Insomnia is just the beginning. When the lack of sleep crosses the limits, many health-punctures show up. Anxiety, depression, stress, etc. become regular visitors. After that, you may see yourself visiting the doctor frequently for health-related issues. In a nutshell, it affects the quality of your life, your lifespan decreases & you cannot find yourself with the same energy anymore.

Before the negativity crawls-in & your daytime activities are disrupted, beware & start taking your mental health seriously. Believe it or not, even the social media platforms throw a lot of depression & anxiety for the millennial generation unknowingly. Don’t be a victim, but understand your mental pace & act accordingly to beat stress-related insomnia.

How does stress affect sleep & lifestyle?

Insomnia, a sleep disorder, is nothing but a persistent difficulty with sleep. Even if you try getting asleep, it’s hard to maintain the quality of sleep. Insomniac people cannot sleep despite having enough time to fall asleep & a comfortable place to sleep. They only see daytime sleepiness, fatigue, irritability, and similar impairments when awake.

Commonly, if you’re unable to sleep well at least three times per week, continuously for three months then you might be suffering from Chronic Insomnia.

The stress that isn’t letting you sleep could be formed because of the following reasons:

· Job dissatisfaction

· Family issues, divorce, or disturbed romantic life

· The departure of a loved one

· Major health issues/injuries

· Sudden changes in routine

Chronic stress isn’t born out of consistent stressful conditions, but if you have anxiety disorder then you’re at a higher risk of suffering from the symptoms of insomnia. Also, if someone’s sleeping schedule keeps shifting due to work-travelling, sudden lifestyle changes, or similar reasons, you’re more likely to suffer from insomnia. Once chronic insomnia gets into your life, you start feeling anxious about sleeping & it starts affecting other aspects of life. Daytime stress increases, which in turn, accelerates insomnia.

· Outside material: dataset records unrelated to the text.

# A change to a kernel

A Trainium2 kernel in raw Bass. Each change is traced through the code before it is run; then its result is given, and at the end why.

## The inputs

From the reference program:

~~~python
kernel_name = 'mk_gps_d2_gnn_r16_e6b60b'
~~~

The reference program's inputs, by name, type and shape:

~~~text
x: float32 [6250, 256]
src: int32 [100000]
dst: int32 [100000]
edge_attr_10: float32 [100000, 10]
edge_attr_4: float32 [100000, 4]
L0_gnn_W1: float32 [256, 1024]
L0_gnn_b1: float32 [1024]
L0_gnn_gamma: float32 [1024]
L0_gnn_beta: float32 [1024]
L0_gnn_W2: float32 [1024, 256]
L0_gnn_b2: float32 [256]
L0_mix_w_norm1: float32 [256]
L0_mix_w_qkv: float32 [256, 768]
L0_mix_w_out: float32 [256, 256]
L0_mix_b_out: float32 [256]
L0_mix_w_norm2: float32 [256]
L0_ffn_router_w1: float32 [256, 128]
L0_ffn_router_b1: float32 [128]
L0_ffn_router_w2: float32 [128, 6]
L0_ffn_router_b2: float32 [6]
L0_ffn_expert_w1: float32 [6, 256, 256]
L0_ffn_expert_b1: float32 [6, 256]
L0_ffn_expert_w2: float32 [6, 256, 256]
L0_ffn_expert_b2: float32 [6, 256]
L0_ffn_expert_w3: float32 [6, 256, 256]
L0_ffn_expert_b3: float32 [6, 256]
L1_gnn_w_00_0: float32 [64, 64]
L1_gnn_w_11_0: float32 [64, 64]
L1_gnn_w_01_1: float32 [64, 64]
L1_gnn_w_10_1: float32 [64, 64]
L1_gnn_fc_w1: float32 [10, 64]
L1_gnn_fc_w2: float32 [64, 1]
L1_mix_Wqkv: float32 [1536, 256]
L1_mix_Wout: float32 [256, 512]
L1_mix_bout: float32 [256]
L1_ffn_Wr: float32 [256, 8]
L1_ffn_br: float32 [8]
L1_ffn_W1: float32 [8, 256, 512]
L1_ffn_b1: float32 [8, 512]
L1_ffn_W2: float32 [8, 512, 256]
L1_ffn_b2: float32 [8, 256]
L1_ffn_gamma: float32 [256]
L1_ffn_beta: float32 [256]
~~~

Just like insomnia, the following symptoms also affect the quality of sleep.

· Fatigue & Tiredness

· Difficulty to focus

· Loss of memory

· Deprecated performance in personal & professional life

· Mood swings

· Aggression, Hyperactivity & Behavioral issues

· Low energy de-motivated mentality

· Increased chances of faults & accidents

Though we’ve mentioned that you must be suffering from lack of sleep for at least thrice a week for three months continuously to be diagnosed as an insomniac, you may have short-term insomnia if you’re experiencing this condition for less than three months.

If you don’t have chronic insomnia, but observe the symptoms of short-term sleep apnea, you should make a note of it. Not just adults, children may suffer from these symptoms too. You should take this as a warning because acute stress can grow into chronic stress without you taking note of it.

Eventually, you may grow excessive daytime sleepiness & more of such daytime impairments. Critical health issues like hypertension, cardiovascular problems, and diabetes may show up. Obesity also becomes a risk factor with a consistent lack of sleep. You’re worn out of your healthy lifestyle & feel so drenched.

How does good sleep help stress?

It isn’t a luxury, but a minimum requirement for an individual to sleep well. Also, sleeping is often underrated & compromised for social media time or shows. It’s hard to imagine getting a sound sleep if you’re so under stress. Especially, if your day-to-day anxieties are growing, adequate sleep becomes a dream.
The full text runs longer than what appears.